Penelitian ini disebut juga prevalence study karena dari penelitian ini diperoleh prevalensi
suatu penyakit. Penelitian ini disebut juga correlational study karena bisa digunakan untuk
mengukur kuatnya hubungan antara faktor resiko dengan penyakit. Dikatakan cross-sectional
study karena faktor resiko dan penyakit diamati pada waktu yang bersamaan. Penelitian ini tidak
bisa digunakan untuk membuktikan hubungan sebab akibat (Kuntoro, H. 2006.).

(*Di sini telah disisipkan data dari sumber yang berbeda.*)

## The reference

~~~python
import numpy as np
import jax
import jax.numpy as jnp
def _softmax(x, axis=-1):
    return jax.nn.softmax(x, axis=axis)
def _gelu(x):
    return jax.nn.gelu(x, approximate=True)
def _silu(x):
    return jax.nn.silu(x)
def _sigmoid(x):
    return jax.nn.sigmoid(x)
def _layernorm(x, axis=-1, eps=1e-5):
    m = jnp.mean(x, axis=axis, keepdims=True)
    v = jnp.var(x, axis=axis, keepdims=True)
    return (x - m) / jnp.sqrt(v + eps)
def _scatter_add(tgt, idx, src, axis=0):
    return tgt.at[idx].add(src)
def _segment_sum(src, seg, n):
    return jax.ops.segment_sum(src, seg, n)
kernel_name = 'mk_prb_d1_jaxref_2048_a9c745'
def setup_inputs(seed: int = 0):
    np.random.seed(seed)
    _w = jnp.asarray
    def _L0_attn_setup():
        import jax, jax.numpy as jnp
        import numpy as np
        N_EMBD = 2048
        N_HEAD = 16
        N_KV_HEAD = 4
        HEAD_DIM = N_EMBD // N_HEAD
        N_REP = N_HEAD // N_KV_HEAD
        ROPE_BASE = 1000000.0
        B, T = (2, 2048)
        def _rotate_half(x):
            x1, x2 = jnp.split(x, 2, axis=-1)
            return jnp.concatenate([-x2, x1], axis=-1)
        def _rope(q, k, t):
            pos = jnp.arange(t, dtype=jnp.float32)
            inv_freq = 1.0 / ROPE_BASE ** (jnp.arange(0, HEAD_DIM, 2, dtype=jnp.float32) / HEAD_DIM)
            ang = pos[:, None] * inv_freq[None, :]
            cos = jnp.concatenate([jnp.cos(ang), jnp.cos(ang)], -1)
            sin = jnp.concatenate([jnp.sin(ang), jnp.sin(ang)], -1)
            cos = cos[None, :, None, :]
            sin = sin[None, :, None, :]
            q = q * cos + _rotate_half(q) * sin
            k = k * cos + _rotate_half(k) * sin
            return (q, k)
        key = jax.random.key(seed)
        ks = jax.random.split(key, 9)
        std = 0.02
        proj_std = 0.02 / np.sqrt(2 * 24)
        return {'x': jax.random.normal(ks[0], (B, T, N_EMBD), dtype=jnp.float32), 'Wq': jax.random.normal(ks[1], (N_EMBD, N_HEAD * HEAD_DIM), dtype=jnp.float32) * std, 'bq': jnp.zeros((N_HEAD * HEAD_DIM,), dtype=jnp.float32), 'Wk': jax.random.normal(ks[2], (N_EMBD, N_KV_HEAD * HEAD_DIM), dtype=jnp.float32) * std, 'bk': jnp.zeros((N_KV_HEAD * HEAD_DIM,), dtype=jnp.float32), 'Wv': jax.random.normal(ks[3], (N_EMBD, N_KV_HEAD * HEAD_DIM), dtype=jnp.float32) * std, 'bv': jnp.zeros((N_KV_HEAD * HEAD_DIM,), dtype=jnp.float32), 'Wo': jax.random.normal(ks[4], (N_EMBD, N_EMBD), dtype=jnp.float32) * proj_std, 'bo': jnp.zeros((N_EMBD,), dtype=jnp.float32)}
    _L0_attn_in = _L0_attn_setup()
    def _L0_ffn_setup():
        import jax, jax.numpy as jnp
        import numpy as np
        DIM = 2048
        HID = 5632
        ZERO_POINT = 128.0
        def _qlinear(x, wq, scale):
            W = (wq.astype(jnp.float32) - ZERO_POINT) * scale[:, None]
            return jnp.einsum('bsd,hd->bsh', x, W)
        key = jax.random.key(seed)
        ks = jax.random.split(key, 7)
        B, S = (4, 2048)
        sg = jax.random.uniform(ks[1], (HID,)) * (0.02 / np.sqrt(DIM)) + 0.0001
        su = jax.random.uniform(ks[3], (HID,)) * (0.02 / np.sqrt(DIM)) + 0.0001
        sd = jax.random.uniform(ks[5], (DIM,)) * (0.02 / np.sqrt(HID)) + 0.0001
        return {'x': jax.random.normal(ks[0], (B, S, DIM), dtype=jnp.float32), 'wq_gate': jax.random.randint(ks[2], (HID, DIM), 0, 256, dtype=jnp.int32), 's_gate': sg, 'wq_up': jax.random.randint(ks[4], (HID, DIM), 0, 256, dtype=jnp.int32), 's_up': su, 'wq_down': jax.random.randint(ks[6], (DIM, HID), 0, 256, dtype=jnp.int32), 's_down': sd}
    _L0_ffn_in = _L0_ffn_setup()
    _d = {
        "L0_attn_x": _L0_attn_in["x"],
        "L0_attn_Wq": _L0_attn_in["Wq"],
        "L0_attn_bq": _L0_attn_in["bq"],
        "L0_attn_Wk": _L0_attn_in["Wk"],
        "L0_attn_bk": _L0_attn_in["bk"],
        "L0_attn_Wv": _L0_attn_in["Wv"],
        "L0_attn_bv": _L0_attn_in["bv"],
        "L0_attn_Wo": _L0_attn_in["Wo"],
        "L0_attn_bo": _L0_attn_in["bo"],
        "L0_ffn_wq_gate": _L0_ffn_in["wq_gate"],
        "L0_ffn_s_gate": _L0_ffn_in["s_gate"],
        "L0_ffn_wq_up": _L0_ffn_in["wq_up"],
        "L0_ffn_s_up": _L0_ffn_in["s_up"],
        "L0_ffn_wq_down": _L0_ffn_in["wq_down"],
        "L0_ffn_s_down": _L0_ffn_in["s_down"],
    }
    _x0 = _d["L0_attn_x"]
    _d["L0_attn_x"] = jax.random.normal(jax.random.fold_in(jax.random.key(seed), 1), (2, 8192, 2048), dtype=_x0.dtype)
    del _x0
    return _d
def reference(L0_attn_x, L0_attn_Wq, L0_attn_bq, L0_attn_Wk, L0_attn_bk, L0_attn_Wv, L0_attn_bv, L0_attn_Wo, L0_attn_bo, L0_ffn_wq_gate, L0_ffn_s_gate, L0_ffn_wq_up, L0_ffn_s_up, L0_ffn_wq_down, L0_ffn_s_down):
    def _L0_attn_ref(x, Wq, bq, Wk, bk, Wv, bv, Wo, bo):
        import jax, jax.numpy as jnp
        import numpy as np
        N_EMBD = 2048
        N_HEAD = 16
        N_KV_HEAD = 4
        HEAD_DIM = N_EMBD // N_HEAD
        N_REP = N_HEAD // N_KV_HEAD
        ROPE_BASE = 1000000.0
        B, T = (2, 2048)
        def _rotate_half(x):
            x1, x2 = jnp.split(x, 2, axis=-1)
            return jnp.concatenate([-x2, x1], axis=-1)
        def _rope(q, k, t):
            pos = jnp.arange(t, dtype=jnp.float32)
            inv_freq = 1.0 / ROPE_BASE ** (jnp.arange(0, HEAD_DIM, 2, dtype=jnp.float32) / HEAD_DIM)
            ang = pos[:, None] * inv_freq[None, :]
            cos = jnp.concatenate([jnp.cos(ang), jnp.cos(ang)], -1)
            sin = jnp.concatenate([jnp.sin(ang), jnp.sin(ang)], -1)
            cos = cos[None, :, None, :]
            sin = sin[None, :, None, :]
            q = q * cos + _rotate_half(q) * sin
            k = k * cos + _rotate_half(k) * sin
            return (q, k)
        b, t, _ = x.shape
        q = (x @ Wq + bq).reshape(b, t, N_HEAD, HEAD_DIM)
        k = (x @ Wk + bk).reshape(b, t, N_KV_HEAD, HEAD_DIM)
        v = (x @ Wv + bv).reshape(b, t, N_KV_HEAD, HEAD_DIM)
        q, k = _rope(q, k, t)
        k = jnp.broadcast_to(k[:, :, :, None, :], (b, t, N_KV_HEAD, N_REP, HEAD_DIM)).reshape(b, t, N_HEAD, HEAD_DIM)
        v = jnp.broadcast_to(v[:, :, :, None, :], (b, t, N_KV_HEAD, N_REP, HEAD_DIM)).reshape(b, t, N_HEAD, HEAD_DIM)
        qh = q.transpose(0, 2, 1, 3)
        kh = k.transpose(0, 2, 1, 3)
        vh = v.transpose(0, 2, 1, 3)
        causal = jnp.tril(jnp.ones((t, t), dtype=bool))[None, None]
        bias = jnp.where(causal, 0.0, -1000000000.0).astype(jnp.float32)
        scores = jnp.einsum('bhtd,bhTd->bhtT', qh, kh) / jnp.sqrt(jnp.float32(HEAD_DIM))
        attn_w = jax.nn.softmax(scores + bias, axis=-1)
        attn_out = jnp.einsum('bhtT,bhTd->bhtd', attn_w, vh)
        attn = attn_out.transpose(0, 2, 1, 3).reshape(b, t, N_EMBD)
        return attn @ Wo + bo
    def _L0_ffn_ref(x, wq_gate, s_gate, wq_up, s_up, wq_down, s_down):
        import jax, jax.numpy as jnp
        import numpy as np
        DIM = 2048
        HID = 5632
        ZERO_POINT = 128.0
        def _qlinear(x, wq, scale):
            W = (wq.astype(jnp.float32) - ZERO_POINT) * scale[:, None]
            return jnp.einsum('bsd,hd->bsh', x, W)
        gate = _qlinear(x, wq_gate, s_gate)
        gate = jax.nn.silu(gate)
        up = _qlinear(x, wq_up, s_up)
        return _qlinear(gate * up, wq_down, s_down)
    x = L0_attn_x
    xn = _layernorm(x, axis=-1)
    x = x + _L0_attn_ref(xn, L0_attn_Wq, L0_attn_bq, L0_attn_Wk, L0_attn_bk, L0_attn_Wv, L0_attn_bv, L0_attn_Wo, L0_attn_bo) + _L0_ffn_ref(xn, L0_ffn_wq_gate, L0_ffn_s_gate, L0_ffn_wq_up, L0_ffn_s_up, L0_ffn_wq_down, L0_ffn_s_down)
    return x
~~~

Cross-sectional studi ini adalah rancangan studi epidemiologi yang mempelajari hubungan
penyakit dan paparan (faktor penelitian) dengan cara mengamati status paparan dan penyakit
serentak pada individu-individu dari populasi tunggal pada satu saat atau satu periode. Tujuan studi
ini adalah untuk memperoleh gambaran pola penyakit dan determinan-dterminannya pada populasi
sasaran (Kuntoro, H. 2006.).
Kelebihan studi belah lintang ialah mudah untuk dilakukan dan murah, sebab tidak
memerlukan follow-up. Jika tujuan penelitian sekadar mendeskripsikan distribusi penyakit
dihubungkan dengan faktor-faktor penelitian, maka studi potong lintang adalah rancangan studi
yang cocok, efisien, dan cukup kuat di segi metodologik. Selain itu, studi belah-lintang tak
memaksa subjek untuk mengalami faktor yang diperkirakan bersifat merugikan kesehatan faktor
resiko (Kuntoro, H. 2006.).
Kelemahan studi belah-lintang adalah tidak tepat digunakan untuk menganalisis hubungan
kausal paparan dan penyakit. Hal ini disebabkan karena validitas penilaian hubungan kausal yang
menuntut sekuensi waktu yang jelas antara paparan dan penyakit (yaitu, paparan harus mendahului
penyakit) sulit untuk dipenuhi pada studi ini (Kuntoro, H. 2006.).
DAFTAR PUSTAKA
Adriyani, R. 2011. Kadar Logam Berat Cadmium, Protein dan Organoleptik pada Daging Bivalvia
dan Efektivitas Perendaman Larutan Asam Cuka. Fakultas Pascasarjana. Universitas
Airlangga.
Kuntoro, H. 2006. Konsep Desain Penelitian. Guru Besar Ilmu Biostatistika dan Kependudukan
Fakultas Kesehatan Masyarakat Universitas Airlangga. Surabaya.